A Secretaria de Estado da Saúde do Paraná reforça as orientações para prevenção de acidentes com águas-vivas nas praias do Litoral após registrar 2.547 atendimentos a pessoas com queimaduras provocadas pelos animais desde o início da temporada de verão, em dezembro de 2025.
Segundo a pasta, a maioria das ocorrências se concentra nos meses de dezembro e janeiro, quando a elevação da temperatura da água, a baixa ondulação e a maior estabilidade do mar favorecem a presença das águas-vivas na região.
Os atendimentos são realizados por equipes de saúde em parceria com o Corpo de Bombeiros e os guarda-vidas que atuam ao longo da orla, que também orientam os banhistas sobre áreas de maior risco.
Presença de águas-vivas faz parte do verão
Para o secretário de Estado da Saúde, Beto Preto, a população precisa incorporar o risco ao dia a dia de praia, sem descuidar da proteção. 'Todos os anos reforçamos que a presença de águas-vivas faz parte do verão no Litoral. A orientação é simples: atenção redobrada, respeito às sinalizações e busca imediata de atendimento em caso de acidente. Informação é a principal ferramenta para evitar complicações', afirmou.

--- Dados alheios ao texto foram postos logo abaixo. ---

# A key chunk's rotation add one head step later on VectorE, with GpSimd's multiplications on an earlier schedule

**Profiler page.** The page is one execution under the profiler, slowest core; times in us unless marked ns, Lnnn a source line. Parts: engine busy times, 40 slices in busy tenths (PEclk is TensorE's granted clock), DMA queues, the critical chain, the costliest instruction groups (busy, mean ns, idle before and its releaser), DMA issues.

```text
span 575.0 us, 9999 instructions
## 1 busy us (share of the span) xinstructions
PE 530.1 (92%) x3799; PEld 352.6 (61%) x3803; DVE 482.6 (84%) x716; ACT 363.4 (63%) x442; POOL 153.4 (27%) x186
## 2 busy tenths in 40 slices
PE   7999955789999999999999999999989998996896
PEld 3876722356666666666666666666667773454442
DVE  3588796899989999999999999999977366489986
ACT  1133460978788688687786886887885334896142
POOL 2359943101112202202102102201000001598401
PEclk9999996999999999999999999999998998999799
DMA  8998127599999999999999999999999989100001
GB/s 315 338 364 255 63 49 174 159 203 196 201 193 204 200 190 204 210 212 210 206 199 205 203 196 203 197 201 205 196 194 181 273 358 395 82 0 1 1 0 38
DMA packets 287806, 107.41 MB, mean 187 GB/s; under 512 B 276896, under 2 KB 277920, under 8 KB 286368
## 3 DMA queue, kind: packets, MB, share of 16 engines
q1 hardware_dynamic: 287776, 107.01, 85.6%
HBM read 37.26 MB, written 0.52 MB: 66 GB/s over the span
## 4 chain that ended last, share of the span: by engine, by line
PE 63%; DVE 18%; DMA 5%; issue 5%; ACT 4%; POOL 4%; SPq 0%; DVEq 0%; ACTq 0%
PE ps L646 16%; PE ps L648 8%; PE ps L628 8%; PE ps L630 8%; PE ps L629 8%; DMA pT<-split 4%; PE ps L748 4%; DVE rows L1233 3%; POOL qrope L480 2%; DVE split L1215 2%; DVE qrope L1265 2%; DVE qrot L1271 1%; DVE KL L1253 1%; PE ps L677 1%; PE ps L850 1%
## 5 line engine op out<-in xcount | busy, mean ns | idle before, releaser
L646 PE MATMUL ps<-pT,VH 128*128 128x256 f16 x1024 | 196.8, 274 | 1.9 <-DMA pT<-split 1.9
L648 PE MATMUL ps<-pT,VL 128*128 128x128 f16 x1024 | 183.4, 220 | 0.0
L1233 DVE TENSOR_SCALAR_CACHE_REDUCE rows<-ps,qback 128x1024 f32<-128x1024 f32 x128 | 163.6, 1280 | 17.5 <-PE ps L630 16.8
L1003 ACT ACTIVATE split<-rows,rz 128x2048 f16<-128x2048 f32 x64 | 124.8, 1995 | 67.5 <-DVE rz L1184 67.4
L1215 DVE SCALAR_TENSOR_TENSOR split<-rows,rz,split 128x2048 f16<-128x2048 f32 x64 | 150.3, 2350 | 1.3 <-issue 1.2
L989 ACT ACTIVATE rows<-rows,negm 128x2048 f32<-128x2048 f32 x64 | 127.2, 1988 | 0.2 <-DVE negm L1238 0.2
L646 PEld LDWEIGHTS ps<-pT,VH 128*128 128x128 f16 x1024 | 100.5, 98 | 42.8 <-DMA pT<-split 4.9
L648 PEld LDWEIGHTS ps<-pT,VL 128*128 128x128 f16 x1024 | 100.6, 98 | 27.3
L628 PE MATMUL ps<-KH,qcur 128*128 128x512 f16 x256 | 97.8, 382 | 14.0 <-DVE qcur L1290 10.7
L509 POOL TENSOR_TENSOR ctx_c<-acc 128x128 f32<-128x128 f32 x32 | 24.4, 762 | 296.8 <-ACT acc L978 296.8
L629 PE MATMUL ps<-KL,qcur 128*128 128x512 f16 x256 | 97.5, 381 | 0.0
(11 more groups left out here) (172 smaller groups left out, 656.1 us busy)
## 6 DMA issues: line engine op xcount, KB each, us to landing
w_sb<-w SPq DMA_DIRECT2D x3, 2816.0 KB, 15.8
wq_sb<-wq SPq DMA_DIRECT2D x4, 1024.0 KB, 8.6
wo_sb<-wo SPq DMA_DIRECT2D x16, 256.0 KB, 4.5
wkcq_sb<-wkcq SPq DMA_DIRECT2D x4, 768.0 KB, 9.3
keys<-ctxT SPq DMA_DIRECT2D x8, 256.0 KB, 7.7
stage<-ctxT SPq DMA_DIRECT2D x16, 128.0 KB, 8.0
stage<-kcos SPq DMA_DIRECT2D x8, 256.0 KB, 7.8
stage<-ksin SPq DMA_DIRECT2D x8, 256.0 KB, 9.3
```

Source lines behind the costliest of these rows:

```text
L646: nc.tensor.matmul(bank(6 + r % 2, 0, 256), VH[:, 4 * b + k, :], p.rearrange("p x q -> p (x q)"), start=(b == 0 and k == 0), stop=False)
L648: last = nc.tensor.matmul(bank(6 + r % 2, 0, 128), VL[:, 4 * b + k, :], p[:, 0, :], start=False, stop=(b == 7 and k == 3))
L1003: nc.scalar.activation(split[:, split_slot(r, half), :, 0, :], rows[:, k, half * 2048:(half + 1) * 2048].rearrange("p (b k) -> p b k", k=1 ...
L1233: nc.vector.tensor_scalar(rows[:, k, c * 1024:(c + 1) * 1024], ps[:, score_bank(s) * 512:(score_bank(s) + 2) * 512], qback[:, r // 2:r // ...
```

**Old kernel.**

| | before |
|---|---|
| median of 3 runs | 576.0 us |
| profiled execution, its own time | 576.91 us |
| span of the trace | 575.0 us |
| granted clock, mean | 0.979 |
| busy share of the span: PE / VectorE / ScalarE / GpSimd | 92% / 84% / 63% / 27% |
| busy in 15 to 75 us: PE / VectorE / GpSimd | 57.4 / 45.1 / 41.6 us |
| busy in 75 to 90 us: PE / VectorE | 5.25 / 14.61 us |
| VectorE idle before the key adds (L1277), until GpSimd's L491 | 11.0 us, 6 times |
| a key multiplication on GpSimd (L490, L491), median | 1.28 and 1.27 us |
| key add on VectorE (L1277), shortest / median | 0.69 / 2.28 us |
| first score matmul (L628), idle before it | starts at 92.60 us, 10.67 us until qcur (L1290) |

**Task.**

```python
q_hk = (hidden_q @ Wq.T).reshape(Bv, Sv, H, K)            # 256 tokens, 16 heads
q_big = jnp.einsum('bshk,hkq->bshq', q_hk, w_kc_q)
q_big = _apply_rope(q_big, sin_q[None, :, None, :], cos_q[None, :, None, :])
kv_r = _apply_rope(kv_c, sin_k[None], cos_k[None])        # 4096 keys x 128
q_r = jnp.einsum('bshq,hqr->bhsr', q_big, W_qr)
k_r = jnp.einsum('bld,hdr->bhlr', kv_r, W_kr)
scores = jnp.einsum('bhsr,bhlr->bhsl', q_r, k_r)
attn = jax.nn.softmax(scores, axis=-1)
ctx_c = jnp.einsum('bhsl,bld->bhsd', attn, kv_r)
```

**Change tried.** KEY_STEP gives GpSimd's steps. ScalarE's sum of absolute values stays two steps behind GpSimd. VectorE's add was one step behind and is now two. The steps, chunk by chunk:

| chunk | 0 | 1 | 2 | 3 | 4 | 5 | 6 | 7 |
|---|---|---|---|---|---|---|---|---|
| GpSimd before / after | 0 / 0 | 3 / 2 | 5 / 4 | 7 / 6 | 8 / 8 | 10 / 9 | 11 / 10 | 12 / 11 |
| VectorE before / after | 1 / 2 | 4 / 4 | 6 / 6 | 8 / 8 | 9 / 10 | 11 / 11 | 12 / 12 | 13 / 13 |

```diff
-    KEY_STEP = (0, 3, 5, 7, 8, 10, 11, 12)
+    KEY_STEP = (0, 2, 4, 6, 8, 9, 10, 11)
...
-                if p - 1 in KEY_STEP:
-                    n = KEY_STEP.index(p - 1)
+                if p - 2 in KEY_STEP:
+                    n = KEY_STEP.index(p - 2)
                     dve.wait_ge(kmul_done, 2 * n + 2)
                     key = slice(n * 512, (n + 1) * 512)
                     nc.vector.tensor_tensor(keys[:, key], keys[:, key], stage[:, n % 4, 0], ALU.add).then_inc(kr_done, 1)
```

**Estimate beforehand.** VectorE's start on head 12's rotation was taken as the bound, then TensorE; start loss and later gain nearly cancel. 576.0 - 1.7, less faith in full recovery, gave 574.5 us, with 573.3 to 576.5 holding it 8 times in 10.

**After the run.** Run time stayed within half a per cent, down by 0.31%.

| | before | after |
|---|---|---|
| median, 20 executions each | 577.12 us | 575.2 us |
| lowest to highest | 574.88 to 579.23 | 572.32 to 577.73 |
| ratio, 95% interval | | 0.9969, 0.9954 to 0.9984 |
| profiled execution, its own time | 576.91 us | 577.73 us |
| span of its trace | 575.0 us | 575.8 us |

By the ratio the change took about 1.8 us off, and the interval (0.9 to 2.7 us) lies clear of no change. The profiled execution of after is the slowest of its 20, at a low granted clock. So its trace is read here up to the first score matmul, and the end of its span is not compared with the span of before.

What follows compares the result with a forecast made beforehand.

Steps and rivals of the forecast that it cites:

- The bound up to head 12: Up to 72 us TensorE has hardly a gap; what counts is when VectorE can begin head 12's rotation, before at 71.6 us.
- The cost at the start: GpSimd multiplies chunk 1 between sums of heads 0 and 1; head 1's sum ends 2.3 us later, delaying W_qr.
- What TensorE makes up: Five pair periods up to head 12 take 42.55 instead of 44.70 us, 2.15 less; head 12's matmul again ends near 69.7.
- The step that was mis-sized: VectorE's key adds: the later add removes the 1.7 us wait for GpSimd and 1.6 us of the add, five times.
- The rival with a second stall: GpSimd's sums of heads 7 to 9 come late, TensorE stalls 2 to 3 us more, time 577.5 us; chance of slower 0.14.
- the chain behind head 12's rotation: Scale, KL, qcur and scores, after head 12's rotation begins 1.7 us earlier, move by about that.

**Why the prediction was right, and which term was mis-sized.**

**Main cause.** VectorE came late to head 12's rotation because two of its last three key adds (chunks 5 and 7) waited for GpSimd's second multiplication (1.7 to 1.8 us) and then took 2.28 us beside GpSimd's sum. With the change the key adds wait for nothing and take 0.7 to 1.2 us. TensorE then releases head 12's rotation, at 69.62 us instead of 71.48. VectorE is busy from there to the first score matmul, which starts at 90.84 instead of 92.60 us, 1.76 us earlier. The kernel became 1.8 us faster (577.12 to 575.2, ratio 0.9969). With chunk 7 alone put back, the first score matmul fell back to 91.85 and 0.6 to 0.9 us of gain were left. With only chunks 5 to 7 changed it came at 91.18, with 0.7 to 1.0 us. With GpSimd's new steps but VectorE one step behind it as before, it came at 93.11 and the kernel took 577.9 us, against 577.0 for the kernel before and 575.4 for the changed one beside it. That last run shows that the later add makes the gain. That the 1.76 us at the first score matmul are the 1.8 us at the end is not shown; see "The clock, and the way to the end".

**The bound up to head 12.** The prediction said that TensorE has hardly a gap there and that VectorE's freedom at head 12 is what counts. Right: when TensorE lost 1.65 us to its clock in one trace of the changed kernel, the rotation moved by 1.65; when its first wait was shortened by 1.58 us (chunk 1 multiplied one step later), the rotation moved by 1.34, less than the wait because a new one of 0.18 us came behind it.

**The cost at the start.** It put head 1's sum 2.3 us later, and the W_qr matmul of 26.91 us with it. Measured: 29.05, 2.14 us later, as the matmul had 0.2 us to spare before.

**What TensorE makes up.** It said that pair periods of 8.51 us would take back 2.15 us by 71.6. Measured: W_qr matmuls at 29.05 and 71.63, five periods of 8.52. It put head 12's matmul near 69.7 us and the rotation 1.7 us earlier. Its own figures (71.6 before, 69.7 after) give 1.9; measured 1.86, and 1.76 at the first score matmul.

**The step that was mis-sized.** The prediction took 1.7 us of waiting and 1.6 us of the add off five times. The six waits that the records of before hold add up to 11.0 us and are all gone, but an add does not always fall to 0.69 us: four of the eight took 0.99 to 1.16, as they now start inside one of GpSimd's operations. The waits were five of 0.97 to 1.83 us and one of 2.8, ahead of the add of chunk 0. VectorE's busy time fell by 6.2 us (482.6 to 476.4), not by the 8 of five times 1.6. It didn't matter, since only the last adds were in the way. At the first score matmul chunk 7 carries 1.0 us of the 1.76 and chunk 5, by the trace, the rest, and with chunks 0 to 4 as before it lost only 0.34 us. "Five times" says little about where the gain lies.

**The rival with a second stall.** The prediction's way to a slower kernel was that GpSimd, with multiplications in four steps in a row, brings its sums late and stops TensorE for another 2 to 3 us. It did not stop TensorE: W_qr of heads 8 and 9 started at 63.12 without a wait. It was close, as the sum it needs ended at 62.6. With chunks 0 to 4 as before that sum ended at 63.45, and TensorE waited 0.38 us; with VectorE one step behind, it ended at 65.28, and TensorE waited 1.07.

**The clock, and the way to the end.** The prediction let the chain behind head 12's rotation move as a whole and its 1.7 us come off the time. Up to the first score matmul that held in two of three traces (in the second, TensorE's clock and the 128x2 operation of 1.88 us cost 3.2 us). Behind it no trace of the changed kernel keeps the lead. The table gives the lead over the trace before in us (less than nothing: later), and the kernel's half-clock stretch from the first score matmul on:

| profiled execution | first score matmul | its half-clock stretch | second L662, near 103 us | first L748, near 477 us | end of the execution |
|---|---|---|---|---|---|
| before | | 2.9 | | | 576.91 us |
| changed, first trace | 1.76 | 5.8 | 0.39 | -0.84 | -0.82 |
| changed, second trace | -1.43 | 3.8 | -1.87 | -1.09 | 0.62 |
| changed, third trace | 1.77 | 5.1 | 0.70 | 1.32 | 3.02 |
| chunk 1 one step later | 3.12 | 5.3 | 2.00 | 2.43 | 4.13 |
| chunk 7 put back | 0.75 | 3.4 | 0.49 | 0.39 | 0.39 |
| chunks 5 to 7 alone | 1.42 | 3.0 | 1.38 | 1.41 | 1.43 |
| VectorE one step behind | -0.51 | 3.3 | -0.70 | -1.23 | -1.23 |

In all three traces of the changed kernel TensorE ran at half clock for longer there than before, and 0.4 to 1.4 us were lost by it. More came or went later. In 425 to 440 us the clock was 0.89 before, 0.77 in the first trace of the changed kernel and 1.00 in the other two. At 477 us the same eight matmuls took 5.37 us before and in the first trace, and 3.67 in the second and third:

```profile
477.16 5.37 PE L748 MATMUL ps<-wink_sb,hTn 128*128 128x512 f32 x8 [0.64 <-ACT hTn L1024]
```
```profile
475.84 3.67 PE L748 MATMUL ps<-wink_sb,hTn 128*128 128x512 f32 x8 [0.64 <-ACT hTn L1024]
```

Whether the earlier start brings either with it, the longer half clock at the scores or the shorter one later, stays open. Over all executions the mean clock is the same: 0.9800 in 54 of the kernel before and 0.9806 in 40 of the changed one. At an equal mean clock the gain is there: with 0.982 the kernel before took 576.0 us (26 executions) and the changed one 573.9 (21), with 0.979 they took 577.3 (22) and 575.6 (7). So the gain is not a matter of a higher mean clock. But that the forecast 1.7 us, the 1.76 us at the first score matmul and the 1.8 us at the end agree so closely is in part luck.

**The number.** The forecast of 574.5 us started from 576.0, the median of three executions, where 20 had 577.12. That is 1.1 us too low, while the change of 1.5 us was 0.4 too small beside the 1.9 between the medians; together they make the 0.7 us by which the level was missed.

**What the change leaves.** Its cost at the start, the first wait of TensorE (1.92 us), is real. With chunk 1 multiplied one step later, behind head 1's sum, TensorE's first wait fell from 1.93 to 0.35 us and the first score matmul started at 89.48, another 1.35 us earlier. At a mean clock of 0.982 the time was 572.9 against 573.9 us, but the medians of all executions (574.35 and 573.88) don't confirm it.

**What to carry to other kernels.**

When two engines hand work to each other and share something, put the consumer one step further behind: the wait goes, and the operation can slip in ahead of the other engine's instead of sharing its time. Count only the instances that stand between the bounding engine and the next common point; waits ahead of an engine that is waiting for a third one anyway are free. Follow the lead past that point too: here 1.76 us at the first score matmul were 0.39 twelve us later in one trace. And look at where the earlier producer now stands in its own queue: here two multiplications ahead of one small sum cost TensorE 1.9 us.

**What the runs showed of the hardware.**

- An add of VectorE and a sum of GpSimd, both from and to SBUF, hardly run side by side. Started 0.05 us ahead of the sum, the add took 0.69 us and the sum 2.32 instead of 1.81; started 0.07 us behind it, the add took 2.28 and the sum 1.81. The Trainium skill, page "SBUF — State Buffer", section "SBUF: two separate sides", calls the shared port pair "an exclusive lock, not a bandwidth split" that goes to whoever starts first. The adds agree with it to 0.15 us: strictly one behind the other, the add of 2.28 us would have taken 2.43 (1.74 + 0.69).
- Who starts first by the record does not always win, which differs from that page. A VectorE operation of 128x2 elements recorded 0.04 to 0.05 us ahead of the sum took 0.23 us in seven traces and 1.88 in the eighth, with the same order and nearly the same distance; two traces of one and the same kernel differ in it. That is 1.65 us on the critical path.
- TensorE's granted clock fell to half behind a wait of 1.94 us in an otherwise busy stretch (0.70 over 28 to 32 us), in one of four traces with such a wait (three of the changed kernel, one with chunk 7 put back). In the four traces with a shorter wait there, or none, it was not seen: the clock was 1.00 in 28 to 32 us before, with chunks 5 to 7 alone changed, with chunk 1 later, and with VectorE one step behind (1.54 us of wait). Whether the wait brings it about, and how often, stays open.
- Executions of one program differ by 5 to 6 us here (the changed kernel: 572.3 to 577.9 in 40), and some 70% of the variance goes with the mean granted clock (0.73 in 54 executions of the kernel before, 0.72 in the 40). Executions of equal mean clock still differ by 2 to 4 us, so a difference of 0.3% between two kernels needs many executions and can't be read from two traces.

Sintomas podem evoluir para casos graves
Em situações mais graves, o paciente pode apresentar náuseas, vômitos, câimbras e dificuldade respiratória. Nesses casos, a orientação é procurar atendimento médico imediatamente, sobretudo para crianças, idosos e pessoas com doenças pré-existentes.
A Divisão de Vigilância de Zoonoses orienta que, ao perceber qualquer contato com o animal, o banhista deve sair da água e procurar de imediato um posto de guarda-vidas. O órgão reforça que não se deve tocar nas águas-vivas, mesmo quando elas parecem estar mortas na areia, e que é essencial respeitar placas e bandeiras de sinalização nas praias.

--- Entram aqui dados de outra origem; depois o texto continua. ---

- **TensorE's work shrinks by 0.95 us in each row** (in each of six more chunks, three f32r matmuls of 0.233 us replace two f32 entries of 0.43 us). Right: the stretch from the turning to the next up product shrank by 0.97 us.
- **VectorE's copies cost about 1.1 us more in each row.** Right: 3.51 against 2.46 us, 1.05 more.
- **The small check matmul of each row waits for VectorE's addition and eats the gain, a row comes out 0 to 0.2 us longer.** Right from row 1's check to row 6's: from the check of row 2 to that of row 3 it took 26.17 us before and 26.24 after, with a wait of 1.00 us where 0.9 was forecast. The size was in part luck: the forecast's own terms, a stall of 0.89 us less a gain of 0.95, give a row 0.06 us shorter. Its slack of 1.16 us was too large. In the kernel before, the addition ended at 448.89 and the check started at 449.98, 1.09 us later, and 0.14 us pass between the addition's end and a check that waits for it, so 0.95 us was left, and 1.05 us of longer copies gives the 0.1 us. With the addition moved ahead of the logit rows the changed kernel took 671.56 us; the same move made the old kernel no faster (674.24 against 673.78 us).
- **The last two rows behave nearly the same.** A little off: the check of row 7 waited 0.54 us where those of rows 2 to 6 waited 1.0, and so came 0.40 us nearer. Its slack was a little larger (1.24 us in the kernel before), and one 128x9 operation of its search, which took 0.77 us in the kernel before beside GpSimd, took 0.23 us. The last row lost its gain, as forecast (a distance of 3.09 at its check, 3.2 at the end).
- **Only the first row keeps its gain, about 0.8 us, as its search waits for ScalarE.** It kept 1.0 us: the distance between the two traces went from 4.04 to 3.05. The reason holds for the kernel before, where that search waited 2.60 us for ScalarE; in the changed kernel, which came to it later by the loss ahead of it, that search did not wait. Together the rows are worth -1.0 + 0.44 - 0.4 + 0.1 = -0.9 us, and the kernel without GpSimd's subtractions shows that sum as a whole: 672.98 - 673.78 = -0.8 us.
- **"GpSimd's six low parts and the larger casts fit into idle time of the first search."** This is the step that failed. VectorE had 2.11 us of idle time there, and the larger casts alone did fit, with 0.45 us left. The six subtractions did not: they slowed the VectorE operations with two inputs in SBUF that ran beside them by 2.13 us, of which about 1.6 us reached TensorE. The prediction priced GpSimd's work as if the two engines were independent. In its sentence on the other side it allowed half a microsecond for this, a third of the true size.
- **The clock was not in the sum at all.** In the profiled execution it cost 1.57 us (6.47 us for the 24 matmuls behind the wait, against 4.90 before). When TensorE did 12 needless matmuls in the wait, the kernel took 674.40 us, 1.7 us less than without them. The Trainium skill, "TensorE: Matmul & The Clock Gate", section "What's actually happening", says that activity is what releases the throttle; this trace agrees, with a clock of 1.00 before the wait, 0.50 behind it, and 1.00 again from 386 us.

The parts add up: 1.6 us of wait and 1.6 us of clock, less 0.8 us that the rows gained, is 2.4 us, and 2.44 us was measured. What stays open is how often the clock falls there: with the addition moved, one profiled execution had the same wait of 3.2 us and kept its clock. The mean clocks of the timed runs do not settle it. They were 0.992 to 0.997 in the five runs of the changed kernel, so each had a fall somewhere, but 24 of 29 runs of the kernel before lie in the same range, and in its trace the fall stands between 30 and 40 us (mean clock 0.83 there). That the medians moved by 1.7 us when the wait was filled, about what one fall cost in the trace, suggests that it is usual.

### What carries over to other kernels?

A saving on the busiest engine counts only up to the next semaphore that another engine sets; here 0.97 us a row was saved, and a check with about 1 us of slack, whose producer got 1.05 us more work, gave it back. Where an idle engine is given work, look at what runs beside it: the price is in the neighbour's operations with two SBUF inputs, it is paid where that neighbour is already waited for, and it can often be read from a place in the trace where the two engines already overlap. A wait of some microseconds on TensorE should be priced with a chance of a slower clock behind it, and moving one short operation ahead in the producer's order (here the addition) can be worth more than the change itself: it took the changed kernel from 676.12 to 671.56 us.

O que fazer em caso de queimadura no mar
O Corpo de Bombeiros recomenda que os frequentadores observem a faixa de areia antes de entrar no mar e evitem o banho em áreas onde houver concentração de animais ou tentáculos. A corporação também sugere o uso de camisetas e bermudas em elastano, próprias para atividades aquáticas, para reduzir a área exposta, sobretudo em crianças e idosos.

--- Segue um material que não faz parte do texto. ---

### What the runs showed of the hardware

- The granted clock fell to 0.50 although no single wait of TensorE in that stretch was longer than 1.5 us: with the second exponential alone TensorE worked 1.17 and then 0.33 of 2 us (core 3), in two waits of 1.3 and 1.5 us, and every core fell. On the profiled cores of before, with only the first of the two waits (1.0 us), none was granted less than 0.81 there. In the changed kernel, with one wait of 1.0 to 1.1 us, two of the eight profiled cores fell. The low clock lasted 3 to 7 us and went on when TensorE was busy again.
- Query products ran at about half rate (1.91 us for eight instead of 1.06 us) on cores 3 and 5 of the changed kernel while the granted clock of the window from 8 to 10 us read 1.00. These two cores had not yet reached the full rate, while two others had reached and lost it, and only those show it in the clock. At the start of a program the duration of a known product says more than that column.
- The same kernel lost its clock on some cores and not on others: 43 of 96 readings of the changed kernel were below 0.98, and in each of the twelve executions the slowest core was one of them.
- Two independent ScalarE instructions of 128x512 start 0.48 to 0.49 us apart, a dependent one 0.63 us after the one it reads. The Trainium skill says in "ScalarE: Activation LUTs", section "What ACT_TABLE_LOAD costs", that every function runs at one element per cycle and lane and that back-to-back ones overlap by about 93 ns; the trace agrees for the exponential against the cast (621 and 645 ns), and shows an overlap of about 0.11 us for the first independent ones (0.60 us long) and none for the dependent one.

Em caso de queimadura, o procedimento indicado é sair imediatamente da água e procurar um posto de guarda-vidas. No local, os profissionais orientam a aplicar vinagre diretamente sobre a lesão e a lavar a região com água do mar, o que ajuda a inativar as toxinas e reduzir o desconforto.
As equipes de saúde e de salvamento alertam que nunca se deve usar água doce, gelo, álcool ou urina sobre a queimadura, porque essas substâncias podem agravar a dor e espalhar o veneno. Se a pessoa apresentar febre, confusão mental, dificuldade para respirar ou dor intensa persistente, deve buscar atendimento médico em unidade de saúde.
Em situações de emergência, como perda de consciência ou dificuldade respiratória importante, o Corpo de Bombeiros orienta acionar o telefone 193 para socorro imediato.